Snuff looked at the Wild Man, whose beautiful face had become transfixed with a bitter grimace. “Take it easy … okay?”
The Wild Man opened his eyes and let his arms drop. When Snuff held out the bottle in a friendly gesture, the Wild Man looked as if he were being accosted and backed up across the dance floor.
“Ow …,” Pinkey said. He had just ridden in.
The Wild Man had stepped on him.
“You stuck in reverse or something?”
The Wild Man stepped forward without an apology.
“I’m going now …,” he said blithely and made his way to the door.

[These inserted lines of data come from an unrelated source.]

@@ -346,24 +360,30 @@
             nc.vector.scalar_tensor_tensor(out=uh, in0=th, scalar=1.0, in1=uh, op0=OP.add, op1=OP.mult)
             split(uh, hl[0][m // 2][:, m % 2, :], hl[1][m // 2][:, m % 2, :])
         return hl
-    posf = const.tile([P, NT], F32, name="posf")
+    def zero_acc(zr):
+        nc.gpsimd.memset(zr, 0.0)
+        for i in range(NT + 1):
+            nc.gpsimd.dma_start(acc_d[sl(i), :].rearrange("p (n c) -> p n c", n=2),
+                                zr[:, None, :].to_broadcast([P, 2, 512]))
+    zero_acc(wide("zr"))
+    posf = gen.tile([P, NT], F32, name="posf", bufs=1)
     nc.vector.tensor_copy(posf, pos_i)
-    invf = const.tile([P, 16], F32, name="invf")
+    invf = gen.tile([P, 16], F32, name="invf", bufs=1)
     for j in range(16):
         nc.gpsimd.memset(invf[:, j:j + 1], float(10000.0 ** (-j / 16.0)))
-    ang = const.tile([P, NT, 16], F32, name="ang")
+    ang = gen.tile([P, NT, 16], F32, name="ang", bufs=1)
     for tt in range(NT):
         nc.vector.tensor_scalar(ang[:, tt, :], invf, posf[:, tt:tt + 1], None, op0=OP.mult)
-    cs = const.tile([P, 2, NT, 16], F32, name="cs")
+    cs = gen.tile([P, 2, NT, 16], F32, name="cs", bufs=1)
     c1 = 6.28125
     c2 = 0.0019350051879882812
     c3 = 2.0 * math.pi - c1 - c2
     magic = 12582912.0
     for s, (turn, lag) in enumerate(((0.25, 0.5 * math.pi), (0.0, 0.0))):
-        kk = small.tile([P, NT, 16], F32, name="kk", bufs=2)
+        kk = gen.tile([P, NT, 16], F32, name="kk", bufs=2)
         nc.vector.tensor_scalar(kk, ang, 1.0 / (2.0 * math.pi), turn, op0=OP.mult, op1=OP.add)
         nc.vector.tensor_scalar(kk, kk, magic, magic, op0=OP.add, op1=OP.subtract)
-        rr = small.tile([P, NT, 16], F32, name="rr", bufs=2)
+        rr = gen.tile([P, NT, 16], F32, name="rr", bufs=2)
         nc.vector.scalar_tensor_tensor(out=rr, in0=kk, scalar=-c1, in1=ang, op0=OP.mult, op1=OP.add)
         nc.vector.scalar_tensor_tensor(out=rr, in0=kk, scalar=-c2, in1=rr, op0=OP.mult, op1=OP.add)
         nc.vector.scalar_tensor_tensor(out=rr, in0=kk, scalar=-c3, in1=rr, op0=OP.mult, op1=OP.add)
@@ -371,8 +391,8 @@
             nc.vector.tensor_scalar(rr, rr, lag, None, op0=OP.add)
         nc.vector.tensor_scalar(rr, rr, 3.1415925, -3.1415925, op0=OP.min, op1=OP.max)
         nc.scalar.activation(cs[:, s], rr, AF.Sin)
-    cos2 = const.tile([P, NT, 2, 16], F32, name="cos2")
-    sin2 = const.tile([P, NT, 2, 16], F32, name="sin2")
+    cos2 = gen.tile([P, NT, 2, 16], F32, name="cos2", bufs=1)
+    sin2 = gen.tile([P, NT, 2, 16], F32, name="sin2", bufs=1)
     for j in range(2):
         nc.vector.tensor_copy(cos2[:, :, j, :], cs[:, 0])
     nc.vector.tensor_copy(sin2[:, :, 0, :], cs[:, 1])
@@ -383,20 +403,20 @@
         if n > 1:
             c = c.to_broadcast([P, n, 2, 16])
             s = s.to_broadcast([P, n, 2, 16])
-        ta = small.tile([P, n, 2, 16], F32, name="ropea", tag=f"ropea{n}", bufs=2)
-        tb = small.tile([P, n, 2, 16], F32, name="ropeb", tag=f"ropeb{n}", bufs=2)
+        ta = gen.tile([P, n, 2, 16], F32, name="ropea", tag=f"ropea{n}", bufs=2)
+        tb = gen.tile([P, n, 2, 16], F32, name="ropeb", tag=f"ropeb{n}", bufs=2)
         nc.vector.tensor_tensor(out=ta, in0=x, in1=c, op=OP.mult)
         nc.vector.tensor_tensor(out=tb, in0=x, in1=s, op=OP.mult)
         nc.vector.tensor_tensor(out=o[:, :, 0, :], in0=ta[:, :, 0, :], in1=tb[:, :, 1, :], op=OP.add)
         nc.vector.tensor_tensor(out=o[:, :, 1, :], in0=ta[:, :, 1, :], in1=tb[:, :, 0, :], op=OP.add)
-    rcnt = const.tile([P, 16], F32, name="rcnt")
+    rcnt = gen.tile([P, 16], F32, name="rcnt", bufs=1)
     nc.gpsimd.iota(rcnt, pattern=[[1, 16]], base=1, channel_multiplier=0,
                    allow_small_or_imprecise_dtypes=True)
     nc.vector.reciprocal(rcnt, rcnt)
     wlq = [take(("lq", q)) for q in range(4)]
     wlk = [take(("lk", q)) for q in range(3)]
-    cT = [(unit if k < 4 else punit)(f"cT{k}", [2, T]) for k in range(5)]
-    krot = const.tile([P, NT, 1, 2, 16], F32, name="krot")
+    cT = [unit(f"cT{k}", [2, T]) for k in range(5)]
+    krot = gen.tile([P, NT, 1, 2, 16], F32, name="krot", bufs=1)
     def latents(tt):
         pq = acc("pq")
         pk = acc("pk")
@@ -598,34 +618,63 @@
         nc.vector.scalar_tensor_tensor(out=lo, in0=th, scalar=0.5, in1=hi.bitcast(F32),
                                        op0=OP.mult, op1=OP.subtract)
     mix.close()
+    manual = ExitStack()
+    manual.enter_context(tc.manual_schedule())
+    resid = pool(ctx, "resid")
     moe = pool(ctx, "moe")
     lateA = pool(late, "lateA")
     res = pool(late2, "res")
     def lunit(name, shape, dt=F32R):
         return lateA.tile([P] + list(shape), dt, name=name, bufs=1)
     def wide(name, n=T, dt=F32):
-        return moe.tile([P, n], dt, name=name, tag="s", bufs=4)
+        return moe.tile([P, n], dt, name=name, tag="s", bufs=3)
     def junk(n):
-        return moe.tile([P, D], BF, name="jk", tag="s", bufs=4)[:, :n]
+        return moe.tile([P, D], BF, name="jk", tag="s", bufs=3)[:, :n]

Snuff followed him outside. He could see the empty bottles and some dirty clothes strewn in the backseat of the convertible. The canvas top was torn and the floorboards were thick with mud. The Wild Man started the car and backed in a half-circle around Snuff. He rested his elbow on the rim of the door.
“Los Alamos,” he yelled, then spun his wheels on the cobbled parking lot and drove north toward the dark rain clouds that reached all the way back to Billings.
When the rain came, Snuff ran for cover and shook himself inside the door.
“I knew it was going to storm,” Pinkey said. “My bones told me so I thought I’d get a little head start on it,” he announced. He pulled up a stool as Snuff went behind the bar. “What’s got into him?” Pinkey asked, looking in the direction of the highway.
Snuff looked up wearily. “The same as the rest of us. He’s lost his marbles.…”
Pinkey howled with laughter, even though it wasn’t intended as a joke.
A bottle of Cobb’s Creek sat on the counter in front of the old cowboy.
“Might as well bar-up until this sonofabitch is over,” Pinkey said, then looked at Snuff. “What’s eatin’ on you?”
“You’re looking kinda rummy …,” Pinkey continued, pouring himself one shot, then another. The wind shifted and rain slapped at the windows. “I better get to drinking before this baby gets over with,” he said and tipped his glass.